Exercise requirements: Count all lines holding "skill" in the data below and say the number, nothing more.

Data in this exercise:
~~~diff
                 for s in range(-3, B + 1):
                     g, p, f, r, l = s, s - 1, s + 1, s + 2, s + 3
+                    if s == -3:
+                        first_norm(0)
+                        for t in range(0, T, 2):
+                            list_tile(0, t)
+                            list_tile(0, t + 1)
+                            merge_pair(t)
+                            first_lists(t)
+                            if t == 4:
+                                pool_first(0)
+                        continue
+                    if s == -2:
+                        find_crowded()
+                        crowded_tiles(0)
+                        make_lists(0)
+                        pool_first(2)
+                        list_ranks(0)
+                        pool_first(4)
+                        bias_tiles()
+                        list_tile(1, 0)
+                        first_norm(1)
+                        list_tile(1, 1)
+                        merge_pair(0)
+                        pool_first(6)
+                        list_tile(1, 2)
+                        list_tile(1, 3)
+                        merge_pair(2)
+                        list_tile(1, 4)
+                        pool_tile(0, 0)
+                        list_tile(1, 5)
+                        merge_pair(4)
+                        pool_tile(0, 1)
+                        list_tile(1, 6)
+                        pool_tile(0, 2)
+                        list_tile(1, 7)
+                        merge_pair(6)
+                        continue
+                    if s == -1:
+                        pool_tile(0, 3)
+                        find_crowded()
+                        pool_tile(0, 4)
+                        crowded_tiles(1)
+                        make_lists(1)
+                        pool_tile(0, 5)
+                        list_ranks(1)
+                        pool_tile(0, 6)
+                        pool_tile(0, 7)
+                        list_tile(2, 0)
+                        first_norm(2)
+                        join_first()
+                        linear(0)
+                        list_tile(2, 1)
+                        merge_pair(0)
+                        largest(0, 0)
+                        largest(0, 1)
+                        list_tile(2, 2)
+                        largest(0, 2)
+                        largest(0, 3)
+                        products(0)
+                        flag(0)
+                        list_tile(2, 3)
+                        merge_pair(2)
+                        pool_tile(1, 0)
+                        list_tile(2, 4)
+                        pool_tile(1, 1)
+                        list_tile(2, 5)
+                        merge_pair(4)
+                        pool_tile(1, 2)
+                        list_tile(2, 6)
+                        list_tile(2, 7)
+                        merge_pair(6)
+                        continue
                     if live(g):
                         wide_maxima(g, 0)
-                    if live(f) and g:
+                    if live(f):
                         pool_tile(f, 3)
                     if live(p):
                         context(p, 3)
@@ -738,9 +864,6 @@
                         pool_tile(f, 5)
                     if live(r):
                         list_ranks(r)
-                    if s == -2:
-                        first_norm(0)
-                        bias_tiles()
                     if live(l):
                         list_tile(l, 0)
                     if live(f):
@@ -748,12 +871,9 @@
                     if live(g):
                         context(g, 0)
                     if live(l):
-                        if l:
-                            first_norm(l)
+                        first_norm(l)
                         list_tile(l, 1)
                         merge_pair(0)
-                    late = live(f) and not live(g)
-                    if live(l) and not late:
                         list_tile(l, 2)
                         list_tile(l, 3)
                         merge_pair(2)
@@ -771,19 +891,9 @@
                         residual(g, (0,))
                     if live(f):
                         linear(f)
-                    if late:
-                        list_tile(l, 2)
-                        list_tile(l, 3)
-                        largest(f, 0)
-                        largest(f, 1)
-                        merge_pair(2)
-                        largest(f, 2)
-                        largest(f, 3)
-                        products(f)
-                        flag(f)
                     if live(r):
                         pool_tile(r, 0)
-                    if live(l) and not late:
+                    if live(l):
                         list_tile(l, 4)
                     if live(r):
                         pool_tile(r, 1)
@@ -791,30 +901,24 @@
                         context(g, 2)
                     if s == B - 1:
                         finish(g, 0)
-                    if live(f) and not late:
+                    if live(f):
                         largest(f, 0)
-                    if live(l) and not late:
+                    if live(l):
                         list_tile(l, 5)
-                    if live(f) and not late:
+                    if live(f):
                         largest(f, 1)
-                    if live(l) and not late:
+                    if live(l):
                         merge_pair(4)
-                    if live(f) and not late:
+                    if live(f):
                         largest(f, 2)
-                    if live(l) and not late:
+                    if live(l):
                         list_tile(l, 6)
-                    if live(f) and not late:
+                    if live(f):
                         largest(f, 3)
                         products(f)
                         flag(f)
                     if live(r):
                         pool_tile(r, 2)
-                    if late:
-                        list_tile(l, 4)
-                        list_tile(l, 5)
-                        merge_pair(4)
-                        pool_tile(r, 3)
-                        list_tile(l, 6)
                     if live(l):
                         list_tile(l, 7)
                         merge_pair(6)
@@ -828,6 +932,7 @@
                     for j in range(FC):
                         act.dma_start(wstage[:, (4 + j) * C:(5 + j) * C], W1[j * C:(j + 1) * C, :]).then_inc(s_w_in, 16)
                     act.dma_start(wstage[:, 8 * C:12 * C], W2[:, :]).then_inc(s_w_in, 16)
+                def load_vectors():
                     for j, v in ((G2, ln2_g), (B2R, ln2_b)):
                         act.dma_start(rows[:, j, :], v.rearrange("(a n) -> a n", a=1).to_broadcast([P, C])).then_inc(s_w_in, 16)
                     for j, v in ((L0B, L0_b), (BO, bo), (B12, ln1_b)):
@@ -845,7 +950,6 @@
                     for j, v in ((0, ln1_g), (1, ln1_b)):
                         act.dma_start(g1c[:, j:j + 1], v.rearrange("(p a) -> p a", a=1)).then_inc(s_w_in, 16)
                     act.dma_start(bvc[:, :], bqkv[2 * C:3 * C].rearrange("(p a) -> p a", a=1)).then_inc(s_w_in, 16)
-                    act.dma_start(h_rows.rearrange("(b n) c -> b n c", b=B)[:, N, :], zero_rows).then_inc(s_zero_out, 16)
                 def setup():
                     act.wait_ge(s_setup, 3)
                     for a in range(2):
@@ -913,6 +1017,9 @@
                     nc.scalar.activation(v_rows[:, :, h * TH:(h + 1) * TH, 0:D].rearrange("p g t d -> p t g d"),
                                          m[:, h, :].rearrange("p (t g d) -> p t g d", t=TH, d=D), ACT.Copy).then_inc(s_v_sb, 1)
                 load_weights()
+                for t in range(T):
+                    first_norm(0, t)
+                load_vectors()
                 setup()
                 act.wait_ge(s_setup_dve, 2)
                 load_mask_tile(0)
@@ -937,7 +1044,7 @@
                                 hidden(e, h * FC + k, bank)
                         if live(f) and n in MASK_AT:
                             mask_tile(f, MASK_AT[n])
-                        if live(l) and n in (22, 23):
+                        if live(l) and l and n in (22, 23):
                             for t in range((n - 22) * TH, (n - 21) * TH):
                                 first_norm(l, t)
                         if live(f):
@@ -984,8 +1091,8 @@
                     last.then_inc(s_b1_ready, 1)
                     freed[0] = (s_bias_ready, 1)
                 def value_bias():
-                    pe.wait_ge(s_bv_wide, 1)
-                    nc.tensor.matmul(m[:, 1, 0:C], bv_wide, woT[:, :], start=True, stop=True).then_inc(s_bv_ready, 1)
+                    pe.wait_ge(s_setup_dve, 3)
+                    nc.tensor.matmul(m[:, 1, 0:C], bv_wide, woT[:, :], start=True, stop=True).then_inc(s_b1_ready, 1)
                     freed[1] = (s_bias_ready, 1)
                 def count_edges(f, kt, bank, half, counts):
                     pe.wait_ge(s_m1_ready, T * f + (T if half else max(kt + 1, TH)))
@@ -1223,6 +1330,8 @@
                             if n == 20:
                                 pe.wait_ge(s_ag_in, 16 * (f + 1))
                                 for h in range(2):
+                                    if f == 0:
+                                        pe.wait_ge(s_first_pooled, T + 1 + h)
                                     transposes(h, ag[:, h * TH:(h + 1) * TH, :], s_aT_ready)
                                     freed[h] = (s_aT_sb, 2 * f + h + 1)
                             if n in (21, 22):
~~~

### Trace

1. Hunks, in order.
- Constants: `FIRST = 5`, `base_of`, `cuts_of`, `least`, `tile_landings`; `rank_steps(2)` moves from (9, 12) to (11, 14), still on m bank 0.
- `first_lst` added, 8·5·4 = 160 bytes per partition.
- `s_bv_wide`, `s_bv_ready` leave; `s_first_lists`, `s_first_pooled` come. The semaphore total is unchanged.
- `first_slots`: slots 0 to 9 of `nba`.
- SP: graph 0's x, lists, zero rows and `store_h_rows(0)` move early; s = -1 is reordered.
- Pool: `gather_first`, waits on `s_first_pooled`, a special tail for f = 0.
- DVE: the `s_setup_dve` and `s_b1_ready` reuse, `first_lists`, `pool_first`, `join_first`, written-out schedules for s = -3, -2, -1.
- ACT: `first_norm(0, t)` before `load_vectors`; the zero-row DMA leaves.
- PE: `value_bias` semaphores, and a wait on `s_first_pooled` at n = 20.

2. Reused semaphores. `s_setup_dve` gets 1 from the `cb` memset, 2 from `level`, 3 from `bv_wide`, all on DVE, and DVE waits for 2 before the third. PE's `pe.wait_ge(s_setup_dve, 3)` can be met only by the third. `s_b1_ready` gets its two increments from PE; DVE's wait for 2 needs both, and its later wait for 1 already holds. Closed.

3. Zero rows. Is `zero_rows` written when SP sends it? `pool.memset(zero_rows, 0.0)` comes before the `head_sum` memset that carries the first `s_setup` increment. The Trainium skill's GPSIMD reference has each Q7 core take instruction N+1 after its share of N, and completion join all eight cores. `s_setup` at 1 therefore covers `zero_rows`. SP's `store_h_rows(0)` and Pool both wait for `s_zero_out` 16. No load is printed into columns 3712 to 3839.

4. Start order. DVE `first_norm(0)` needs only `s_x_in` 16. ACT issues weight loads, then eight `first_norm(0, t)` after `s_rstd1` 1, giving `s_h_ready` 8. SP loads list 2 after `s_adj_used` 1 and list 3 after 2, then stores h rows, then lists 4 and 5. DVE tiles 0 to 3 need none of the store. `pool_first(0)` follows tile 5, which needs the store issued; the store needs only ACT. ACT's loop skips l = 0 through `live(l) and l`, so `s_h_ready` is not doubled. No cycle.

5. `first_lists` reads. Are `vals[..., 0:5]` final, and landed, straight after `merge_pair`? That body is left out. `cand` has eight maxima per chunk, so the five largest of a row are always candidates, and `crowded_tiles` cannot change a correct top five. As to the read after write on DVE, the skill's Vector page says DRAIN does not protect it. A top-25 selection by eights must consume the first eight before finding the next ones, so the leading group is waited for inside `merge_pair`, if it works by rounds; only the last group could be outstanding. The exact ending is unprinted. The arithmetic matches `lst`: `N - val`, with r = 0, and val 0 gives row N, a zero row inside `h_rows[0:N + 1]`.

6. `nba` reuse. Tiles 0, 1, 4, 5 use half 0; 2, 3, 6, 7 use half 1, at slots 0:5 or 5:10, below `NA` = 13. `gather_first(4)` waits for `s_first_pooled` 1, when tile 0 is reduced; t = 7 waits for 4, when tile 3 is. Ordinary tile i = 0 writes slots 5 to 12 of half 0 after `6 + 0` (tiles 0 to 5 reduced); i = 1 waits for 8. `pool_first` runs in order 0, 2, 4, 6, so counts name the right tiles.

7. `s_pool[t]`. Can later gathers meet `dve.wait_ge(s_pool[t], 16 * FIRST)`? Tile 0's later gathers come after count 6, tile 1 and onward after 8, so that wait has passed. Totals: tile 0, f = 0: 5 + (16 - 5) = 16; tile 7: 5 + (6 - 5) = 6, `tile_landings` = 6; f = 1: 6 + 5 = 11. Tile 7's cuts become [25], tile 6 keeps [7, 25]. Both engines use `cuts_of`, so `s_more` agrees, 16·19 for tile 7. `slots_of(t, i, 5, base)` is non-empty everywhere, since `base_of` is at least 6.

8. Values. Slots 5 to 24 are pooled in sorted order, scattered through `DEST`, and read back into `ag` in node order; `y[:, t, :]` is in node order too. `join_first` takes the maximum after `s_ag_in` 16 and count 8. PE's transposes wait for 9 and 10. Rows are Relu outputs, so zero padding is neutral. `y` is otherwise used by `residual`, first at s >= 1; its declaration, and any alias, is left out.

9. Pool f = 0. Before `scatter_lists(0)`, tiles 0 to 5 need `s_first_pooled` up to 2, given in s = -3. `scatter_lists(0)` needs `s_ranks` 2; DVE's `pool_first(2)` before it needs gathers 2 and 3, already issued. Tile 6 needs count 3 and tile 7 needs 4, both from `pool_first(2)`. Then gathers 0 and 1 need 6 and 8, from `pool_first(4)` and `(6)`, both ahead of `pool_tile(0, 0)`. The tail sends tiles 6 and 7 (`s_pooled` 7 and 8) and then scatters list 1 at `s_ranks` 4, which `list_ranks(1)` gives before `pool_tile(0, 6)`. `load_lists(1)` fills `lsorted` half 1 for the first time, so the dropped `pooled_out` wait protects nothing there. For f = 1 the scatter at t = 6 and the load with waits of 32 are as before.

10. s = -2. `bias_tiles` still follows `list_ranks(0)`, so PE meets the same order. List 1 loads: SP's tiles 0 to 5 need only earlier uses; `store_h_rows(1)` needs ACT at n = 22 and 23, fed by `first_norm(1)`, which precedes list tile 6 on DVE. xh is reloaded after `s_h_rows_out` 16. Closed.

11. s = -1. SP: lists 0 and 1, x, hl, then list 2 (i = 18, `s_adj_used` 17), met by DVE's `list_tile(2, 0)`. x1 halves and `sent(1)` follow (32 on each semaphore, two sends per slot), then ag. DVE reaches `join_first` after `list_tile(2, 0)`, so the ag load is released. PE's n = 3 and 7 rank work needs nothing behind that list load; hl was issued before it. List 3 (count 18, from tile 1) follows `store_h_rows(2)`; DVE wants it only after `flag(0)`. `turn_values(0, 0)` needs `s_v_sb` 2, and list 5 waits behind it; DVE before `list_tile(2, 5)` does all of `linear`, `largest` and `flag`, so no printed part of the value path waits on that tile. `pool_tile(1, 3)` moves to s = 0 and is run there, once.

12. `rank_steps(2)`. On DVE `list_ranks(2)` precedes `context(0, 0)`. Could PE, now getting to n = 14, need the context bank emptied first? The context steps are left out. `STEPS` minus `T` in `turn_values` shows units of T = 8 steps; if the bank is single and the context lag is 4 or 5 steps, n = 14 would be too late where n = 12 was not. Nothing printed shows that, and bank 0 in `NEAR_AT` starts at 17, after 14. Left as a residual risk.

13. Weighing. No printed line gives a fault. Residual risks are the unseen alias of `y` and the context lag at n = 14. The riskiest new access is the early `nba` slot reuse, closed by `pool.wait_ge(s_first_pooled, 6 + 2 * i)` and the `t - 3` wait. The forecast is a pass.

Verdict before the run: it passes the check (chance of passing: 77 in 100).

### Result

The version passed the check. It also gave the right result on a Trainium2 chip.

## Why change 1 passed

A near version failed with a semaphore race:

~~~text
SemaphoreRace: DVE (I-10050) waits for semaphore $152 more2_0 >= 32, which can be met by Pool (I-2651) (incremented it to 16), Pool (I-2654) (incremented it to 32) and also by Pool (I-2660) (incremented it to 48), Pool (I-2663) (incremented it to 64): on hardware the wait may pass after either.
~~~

Task answer: 2